Objectives: To identify the determinants which affect the adherence to ART
treatment among patients living with HIV and AIDS and to determine which of
these determinants are significant predictors of adherence among HIV and AIDS
patients.
Methodology: a descriptive retrospective, quantitative research.
Sampling: A population of 800 patients existing in the recording book was
retrieved from the patients’ records at the wellness clinic. Out of 800 a sample of
260 was derived using a simple size calculator tool.
Analysis: data were analysed by SPSS Windows Version 21.0. Descriptive
statistics means and frequencies were calculated. Chi-Square tests were done in
order to test the association between variables (such as age groups, gender,
weight groups, regimens and WHO stages). Logistic regression was run to
assess the effect of different determinants on the adherence to ART (e.g. viral
load affected the adherence contrary to age, gender and others).
Results: Female (65%) was more compliant to their male counterpart (35%).
Most of the patients (47.3%) in the study belonged to the age group 21 to 35
years and only (2.7%) in the age group less or equal to 20 years. Most patients
were categorised into WHO stage I (31.2%). Only 9.2% of the patients were
categorised into WHO Stage IV. Most of the patients in group 2 (41.3%) had a
weight between 40kgs and 54kgs and group 1 (4.2%) with patients whose weight
was less than 40kgs. One of the patients has no record on weight. The majority
of patients (44.2%) had CD4 count, less or equal to 100. Only 2.7% had CD4
count 300 and more. After 6 months of treatment, 37% of patients had CD4
count from 300 and above; 9.7% of the patients had CD4 countless than 200.
For 136 (52.3%) of the patients in the sample the information on CD4 count at 6
xi
months was missing. The majority of patients (72.7%) in the sample had low viral
load and only (27.3%) of the patients had high viral load.
Majority of patients (48.5%) were on New 1a Regimen instead of Regimen 1a
(30.8%) because of the side effects the latter has on them.
Some patients (11.2%) were on Regimen 1b, followed by patients (8.1%) on
Regimen New 1b. The remaining patients were on Regimen 1c, Reg 2 and
Truvada (1.6%).
Findings: The majority of patients were young females; in the age-group of 21-35
years. This is reproductive age with many challenges: earlier exposed to
infection, more vulnerable than males, stigmatisation, rape, fear of isolation.
Majority of patients were in the WHO stage 1 and 2. The WHO stage does not
depend on the level of CD4 count. It is important to consider the weight of the
patient before to initiate the treatment. More than the half patients had a CD4
count required to start with ART. After 6 months they were more adherent. Most
of them were on regimen Reg (New 1a) because of less side effects.

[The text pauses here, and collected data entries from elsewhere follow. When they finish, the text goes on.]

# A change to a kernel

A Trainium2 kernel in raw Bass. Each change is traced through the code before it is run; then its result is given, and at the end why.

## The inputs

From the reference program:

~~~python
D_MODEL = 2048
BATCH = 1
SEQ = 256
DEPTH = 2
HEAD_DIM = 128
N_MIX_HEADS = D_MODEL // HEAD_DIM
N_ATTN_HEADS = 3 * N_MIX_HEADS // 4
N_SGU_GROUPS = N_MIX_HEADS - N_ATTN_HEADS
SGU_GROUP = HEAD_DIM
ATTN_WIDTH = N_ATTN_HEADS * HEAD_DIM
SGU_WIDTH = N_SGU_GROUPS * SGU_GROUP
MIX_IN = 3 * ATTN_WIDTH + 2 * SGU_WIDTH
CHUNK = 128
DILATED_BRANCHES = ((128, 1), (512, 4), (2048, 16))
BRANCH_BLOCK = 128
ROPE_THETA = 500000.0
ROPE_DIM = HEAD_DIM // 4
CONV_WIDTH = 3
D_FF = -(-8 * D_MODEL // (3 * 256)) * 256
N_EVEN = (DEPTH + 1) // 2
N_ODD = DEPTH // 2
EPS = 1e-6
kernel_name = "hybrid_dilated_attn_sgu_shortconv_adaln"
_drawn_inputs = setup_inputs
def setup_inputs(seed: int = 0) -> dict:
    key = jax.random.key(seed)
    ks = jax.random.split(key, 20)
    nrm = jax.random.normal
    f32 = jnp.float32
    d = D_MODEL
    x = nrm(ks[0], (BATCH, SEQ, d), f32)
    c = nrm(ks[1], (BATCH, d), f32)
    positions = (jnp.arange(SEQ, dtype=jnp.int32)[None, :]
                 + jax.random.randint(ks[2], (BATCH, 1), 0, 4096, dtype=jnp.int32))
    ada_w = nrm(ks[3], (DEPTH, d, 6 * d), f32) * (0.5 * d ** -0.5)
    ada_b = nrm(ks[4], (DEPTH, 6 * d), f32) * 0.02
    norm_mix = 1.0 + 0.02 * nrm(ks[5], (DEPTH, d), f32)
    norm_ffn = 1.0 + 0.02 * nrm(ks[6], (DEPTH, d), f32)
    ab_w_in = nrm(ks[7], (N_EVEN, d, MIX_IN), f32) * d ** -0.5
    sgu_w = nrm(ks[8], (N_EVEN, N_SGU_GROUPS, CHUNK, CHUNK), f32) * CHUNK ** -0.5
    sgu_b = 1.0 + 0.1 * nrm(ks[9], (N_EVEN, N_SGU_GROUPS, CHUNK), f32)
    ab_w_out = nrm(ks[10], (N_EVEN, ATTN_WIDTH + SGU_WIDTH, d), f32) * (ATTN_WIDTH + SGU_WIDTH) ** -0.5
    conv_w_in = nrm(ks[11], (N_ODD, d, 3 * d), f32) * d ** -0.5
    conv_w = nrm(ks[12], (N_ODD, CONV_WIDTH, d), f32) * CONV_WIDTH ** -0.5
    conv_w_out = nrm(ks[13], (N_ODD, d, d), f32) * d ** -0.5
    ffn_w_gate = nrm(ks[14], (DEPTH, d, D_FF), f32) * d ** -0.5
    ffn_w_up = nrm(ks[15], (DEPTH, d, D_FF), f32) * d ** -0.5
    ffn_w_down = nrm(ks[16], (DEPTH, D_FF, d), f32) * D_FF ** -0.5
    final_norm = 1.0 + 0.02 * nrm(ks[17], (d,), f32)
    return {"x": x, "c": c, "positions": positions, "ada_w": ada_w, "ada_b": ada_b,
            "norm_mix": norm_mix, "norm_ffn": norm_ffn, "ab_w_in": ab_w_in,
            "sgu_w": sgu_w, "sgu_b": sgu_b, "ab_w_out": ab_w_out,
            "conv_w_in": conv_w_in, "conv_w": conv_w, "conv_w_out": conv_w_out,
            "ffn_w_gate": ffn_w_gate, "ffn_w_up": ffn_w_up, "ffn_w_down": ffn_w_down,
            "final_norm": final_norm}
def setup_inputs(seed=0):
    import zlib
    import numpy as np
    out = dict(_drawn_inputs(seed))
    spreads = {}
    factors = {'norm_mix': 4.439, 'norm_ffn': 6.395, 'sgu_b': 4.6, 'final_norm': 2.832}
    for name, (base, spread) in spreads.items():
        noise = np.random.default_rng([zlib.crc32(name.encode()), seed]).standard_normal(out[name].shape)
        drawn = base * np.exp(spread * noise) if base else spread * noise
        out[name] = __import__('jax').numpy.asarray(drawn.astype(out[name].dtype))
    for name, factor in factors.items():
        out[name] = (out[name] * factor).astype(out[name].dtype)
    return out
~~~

The findings showed also different types of associations with some variables
were significant determinants such as CD4 count had significant associations
with gender, viral load, regimen, WHO staging, the p-value was lesser than 0.05.
Conclusion: The results showed that viral load was the only determinant affecting
adherence in the current study. The number of males in this study population
was lower than females from the age group of less than 20 and age group of 21
to 35, and females than males in age group 36 to 50 and 51 or more. The lower
infectivity of males is linked to the state of denial and not testing for HIV. The
lower number in females can be due to their positive trends to the ART in their
old age. The reasons for the low number need to be investigated. Awareness
campaigns should be intentioned towards males. There should be publicity about
the equality of both male and female genders.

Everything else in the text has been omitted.